Bis März ein Feinkonzept
Denn klar ist: Bei aller Zettelwirtschaft, an der sich mehr als 5200 Bürger zum Thema „Essen 2030“ beteiligt haben – verzetteln will man sich nicht auf dem Weg in die Zukunft der Stadt, zumal angesichts maroder Stadtfinanzen. Man wird also Prioritäten setzen müssen – und damit naturgemäß Enttäuschung bei denen hervorrufen, die ihr Thema gerne weiter vorn sähen.
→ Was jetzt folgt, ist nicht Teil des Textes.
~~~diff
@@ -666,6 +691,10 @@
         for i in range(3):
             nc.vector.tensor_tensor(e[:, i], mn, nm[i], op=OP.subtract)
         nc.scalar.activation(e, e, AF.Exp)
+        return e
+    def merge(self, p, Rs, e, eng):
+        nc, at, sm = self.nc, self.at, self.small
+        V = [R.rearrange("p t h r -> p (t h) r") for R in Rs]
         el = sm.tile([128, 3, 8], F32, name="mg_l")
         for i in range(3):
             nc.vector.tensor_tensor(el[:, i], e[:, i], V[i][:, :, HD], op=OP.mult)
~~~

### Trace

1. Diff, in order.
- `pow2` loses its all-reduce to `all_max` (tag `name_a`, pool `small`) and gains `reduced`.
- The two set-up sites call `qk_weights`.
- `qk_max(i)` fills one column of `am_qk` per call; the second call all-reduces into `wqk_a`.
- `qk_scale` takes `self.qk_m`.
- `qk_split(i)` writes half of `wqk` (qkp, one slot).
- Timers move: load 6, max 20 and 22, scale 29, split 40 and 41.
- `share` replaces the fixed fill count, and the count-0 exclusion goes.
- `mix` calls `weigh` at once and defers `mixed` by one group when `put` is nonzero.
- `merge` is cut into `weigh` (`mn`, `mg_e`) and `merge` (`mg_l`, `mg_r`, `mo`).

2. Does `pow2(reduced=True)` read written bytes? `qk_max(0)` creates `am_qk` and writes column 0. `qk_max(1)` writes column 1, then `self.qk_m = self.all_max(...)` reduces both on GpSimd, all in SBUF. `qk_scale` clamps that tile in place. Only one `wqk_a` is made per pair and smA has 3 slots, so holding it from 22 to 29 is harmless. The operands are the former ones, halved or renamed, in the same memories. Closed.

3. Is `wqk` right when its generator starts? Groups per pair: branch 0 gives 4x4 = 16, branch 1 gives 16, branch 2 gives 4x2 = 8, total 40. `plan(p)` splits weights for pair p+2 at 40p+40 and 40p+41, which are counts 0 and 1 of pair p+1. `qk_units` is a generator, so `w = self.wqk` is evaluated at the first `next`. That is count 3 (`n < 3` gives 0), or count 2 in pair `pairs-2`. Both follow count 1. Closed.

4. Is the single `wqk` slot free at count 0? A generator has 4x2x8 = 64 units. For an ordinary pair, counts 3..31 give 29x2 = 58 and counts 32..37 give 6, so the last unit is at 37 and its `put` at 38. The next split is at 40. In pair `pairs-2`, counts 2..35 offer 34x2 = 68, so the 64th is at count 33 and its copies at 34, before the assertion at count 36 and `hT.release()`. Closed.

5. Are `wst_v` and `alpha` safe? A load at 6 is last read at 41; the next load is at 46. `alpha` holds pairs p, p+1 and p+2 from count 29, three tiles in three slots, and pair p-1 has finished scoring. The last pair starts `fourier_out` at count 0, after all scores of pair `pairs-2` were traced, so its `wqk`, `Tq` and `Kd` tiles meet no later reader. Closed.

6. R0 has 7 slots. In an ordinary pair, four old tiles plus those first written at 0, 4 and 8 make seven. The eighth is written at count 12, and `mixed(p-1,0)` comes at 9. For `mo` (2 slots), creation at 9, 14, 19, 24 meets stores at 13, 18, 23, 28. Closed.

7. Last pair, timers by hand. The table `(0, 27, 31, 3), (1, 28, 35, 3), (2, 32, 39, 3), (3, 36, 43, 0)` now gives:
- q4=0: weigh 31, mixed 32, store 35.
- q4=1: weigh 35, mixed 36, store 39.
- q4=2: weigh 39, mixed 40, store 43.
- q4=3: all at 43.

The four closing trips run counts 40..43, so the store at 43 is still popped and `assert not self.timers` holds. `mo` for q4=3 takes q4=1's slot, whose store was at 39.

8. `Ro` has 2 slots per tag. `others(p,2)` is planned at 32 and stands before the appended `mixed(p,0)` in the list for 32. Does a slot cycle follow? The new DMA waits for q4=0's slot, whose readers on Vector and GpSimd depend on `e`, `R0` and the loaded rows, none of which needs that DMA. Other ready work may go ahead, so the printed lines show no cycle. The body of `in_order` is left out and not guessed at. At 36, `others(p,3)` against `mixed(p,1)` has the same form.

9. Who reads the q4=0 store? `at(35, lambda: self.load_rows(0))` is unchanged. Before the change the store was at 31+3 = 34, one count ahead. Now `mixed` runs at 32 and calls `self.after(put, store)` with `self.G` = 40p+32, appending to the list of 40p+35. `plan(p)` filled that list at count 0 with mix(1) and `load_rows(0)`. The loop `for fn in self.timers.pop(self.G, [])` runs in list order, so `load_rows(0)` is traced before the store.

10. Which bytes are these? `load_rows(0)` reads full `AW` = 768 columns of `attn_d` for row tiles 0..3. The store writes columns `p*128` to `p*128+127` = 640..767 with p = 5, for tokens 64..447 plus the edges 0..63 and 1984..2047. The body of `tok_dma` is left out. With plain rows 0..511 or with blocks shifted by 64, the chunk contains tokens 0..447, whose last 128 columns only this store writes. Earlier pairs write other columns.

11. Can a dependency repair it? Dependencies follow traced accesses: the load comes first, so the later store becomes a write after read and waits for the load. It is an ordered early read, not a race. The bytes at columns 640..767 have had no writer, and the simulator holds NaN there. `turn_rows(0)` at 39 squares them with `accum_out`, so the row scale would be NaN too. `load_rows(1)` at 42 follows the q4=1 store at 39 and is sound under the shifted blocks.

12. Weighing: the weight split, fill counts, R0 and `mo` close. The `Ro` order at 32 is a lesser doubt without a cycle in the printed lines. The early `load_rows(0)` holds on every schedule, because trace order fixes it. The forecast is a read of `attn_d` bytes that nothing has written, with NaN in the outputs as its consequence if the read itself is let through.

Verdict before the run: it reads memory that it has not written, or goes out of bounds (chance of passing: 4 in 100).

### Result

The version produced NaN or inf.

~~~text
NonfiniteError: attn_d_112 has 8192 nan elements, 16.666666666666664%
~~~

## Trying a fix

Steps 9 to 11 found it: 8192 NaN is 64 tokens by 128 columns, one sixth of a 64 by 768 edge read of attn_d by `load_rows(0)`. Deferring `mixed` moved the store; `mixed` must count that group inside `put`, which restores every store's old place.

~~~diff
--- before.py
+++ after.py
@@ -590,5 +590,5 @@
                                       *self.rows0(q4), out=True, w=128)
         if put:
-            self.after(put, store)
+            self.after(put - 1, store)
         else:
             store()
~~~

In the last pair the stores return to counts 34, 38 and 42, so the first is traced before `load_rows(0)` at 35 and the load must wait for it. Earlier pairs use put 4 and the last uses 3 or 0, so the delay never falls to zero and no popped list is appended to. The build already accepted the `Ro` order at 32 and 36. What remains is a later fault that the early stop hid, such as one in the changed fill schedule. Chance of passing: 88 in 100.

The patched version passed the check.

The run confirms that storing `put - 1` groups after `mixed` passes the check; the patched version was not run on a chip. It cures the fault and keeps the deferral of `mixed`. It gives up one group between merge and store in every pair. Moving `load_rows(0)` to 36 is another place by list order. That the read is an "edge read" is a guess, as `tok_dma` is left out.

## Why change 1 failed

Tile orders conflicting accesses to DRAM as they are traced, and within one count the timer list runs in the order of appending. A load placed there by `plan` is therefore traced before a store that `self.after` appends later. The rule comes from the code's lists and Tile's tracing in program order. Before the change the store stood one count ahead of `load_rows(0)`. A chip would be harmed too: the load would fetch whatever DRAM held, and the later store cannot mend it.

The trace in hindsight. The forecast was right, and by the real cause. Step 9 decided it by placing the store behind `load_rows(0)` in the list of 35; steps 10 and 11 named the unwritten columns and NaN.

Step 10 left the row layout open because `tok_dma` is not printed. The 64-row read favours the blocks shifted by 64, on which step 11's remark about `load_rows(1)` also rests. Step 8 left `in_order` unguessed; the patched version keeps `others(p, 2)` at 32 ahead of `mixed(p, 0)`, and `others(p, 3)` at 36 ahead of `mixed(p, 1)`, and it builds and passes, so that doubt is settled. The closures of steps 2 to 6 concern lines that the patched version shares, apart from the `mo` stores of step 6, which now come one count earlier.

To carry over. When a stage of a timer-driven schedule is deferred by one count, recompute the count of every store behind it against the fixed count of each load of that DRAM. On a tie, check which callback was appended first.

Für Oberbürgermeister Reinhard Paß nichts Neues: „Das ist das, was Politik und Verwaltung ständig machen: Enttäuschungen produzieren.“ Was wohl auch untereinander gilt. Denn wo man gestern bei der Präsentation noch die Einigkeit in der Politik beteuerte (die mancher auf NRZ-Nachfrage später in Abrede stellte), wird es spätestens im März, wenn dem Rat der Stadt auch das Feinkonzept vorliegt, um politische Mehrheiten und die Frage gehen, wer sich mit welchen Zielen durchsetzt.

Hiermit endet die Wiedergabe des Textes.